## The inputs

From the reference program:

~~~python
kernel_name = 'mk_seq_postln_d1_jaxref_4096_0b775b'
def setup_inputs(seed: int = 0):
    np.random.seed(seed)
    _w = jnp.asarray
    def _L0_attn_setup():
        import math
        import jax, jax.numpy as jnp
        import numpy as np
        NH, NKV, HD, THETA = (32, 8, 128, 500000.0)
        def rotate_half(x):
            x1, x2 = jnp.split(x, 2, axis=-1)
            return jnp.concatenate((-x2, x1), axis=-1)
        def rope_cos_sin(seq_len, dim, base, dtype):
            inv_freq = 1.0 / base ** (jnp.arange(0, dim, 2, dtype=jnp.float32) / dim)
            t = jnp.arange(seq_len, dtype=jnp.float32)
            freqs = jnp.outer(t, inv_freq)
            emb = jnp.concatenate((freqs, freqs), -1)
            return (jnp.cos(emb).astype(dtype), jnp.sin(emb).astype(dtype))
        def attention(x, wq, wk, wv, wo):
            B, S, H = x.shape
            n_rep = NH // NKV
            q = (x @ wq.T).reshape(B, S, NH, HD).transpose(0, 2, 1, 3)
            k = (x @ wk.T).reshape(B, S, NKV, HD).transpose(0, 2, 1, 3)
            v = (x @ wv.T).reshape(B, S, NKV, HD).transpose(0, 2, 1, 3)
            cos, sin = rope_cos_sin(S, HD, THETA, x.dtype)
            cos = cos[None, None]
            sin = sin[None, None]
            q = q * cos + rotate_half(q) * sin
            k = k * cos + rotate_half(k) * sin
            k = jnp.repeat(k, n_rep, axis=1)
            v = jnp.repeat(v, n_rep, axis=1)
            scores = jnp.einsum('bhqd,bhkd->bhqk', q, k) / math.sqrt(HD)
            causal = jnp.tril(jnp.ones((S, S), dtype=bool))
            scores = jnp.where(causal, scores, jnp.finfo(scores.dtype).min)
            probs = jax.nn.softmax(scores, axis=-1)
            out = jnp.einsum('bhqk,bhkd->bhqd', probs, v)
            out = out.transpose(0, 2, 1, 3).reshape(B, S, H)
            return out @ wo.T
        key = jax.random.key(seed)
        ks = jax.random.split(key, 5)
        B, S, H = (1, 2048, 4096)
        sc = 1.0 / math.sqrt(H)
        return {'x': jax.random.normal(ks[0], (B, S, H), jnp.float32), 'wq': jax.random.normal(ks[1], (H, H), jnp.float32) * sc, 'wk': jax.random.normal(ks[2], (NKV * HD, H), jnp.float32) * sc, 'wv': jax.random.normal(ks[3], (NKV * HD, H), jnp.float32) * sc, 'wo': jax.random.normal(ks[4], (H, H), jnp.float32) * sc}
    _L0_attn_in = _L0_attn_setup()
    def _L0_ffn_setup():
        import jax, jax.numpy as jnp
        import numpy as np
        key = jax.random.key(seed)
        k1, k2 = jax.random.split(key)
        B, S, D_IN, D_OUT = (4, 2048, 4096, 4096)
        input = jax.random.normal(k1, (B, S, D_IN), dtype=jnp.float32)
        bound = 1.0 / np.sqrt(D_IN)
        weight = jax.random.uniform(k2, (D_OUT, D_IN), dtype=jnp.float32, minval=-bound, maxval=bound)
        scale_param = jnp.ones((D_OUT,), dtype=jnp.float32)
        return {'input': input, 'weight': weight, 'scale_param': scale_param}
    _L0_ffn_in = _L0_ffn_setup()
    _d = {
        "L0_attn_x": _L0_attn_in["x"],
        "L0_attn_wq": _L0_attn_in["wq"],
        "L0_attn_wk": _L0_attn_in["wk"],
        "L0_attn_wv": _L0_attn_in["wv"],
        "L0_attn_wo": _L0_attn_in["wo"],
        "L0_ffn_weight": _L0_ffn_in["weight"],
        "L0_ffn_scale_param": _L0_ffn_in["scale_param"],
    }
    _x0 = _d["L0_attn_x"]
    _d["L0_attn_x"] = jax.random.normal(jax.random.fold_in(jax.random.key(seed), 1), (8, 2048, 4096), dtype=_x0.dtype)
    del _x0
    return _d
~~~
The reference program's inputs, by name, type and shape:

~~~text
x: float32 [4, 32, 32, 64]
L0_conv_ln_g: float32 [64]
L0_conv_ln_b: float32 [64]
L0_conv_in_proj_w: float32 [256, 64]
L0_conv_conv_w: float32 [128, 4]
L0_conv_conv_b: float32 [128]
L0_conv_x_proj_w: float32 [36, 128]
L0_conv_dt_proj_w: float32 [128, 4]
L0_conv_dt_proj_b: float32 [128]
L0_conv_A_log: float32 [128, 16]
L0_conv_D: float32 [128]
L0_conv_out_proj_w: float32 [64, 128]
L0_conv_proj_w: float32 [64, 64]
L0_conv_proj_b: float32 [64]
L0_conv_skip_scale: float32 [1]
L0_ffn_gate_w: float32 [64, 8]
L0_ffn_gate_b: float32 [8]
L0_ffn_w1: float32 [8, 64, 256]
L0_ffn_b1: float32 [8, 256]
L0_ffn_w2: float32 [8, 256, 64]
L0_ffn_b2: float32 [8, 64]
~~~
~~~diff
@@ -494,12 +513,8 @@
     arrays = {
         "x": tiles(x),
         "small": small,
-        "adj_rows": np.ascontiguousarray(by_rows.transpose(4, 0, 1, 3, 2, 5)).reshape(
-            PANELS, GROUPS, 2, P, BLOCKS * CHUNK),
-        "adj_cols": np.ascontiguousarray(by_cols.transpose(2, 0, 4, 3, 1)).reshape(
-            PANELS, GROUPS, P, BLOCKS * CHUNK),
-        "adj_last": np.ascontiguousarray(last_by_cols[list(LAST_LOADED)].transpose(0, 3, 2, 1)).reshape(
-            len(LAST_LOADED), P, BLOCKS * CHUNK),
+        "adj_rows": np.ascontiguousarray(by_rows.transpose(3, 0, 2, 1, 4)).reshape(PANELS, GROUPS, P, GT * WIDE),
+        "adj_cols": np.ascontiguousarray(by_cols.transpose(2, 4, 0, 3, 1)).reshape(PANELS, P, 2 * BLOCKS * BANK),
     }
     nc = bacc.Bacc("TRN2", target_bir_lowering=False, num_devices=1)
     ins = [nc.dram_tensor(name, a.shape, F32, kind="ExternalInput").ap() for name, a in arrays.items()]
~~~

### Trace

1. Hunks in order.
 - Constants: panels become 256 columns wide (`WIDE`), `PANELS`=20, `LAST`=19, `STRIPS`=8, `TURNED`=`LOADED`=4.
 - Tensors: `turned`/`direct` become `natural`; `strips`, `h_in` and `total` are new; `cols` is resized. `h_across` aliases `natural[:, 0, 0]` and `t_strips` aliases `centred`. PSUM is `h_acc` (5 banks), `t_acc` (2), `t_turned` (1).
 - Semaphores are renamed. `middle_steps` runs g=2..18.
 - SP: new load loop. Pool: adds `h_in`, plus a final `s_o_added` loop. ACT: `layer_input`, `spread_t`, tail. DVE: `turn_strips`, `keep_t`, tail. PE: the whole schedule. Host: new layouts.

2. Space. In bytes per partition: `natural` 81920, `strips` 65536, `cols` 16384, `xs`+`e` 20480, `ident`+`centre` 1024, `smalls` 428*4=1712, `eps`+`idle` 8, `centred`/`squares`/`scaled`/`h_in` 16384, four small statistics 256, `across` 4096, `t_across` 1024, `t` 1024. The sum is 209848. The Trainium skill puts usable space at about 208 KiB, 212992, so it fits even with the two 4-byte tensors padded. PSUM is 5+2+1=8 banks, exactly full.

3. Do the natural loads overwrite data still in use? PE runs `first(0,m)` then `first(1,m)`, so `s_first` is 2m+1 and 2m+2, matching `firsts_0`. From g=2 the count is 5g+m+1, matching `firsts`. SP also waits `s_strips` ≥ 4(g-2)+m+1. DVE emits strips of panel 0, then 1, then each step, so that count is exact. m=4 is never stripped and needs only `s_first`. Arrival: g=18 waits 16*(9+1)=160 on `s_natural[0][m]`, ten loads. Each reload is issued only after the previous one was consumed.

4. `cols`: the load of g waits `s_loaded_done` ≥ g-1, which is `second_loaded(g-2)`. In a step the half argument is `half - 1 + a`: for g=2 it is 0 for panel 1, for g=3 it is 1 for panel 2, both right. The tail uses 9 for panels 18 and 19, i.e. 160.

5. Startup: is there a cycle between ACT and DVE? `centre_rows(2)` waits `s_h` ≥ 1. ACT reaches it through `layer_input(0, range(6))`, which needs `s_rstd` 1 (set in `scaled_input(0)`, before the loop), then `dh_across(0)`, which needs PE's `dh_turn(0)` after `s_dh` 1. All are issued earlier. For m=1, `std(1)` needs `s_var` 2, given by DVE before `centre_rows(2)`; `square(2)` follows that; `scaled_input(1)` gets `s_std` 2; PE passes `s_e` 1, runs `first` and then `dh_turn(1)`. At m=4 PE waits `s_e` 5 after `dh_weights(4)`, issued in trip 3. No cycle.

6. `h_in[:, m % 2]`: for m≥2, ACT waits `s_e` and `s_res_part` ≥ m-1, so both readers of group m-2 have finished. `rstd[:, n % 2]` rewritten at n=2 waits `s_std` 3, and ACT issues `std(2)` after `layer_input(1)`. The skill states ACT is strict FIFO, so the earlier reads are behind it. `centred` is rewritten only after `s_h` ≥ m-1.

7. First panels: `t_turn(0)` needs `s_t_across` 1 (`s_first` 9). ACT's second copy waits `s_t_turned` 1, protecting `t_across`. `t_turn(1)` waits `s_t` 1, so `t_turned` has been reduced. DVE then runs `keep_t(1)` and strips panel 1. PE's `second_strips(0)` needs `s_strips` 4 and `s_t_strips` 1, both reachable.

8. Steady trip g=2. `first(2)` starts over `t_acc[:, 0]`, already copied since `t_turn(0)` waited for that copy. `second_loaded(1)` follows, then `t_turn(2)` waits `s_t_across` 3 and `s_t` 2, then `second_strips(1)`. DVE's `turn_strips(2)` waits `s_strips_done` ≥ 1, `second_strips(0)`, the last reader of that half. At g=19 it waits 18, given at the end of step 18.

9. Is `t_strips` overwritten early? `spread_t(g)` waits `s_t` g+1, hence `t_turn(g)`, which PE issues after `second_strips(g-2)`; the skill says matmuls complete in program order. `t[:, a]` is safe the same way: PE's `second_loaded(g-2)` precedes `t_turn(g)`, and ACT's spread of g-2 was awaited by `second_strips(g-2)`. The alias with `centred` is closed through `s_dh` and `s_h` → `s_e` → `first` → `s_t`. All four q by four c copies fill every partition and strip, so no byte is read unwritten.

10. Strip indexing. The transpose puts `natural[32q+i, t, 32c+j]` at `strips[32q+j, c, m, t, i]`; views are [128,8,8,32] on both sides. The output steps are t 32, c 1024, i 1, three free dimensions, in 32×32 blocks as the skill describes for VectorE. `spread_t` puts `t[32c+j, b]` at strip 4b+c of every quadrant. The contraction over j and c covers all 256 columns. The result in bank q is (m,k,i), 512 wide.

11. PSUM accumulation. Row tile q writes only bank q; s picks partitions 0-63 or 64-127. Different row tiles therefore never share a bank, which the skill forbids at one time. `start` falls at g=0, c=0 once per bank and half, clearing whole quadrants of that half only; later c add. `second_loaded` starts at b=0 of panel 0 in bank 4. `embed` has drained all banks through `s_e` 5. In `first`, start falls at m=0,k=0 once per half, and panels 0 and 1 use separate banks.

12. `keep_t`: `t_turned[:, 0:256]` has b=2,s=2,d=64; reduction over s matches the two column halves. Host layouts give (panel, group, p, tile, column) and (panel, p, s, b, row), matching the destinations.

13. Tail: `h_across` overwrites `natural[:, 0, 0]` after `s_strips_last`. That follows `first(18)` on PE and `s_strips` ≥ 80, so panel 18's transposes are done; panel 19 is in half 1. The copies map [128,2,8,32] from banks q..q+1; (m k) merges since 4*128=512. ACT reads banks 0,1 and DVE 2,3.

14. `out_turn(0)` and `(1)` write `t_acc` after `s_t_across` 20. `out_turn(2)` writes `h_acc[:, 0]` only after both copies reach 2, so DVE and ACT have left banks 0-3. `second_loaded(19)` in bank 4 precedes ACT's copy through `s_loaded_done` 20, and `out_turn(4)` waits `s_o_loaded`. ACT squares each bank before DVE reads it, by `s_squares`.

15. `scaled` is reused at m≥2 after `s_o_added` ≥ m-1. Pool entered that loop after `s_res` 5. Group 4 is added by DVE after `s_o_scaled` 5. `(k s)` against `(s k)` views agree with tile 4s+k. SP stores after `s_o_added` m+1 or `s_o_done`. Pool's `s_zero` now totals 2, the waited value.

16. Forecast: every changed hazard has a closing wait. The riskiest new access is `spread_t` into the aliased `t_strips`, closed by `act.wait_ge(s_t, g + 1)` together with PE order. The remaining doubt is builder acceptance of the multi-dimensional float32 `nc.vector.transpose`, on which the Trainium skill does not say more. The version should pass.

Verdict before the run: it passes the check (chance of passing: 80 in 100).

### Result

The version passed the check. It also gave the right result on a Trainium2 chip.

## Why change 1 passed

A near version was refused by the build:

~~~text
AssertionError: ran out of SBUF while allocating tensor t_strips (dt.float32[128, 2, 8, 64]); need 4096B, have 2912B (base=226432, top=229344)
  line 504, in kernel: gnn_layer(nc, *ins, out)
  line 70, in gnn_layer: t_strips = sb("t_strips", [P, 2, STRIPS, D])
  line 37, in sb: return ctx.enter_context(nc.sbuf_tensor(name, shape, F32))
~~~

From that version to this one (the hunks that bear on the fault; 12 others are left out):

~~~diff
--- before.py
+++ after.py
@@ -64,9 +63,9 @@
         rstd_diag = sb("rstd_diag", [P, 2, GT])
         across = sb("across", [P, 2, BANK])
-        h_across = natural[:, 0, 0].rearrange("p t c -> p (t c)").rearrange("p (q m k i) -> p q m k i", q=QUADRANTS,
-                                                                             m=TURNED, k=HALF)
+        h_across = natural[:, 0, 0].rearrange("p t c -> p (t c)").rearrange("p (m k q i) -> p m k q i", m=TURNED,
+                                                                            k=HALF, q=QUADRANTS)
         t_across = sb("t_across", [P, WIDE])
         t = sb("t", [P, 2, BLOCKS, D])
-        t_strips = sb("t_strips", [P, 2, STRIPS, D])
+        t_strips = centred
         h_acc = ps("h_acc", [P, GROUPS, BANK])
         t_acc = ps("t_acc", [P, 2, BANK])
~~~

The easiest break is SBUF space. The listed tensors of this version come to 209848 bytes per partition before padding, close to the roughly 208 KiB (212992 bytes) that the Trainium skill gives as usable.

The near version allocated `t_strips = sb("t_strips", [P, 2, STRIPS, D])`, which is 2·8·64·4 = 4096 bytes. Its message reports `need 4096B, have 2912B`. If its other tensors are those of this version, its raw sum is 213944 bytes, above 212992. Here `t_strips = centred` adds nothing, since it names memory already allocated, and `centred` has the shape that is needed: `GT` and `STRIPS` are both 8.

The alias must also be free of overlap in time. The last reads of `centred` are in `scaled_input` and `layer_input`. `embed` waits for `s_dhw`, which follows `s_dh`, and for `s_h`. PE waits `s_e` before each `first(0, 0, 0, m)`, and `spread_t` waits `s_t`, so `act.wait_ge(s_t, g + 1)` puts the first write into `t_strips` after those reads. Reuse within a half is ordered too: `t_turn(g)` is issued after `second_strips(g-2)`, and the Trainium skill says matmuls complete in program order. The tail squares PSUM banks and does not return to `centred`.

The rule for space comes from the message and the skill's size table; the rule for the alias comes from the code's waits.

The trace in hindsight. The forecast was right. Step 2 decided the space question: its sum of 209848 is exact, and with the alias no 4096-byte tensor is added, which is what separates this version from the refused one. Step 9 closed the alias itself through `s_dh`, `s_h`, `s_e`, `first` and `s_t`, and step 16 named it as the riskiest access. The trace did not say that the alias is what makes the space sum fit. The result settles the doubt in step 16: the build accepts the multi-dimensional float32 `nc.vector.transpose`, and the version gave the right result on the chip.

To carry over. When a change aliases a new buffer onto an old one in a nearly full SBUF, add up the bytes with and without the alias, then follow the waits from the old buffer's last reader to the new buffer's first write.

> ABOUT THIS EXERCISE
Count each line of the entries that holds the word "issues", then state the total and nothing more.

> TASK ANSWER
2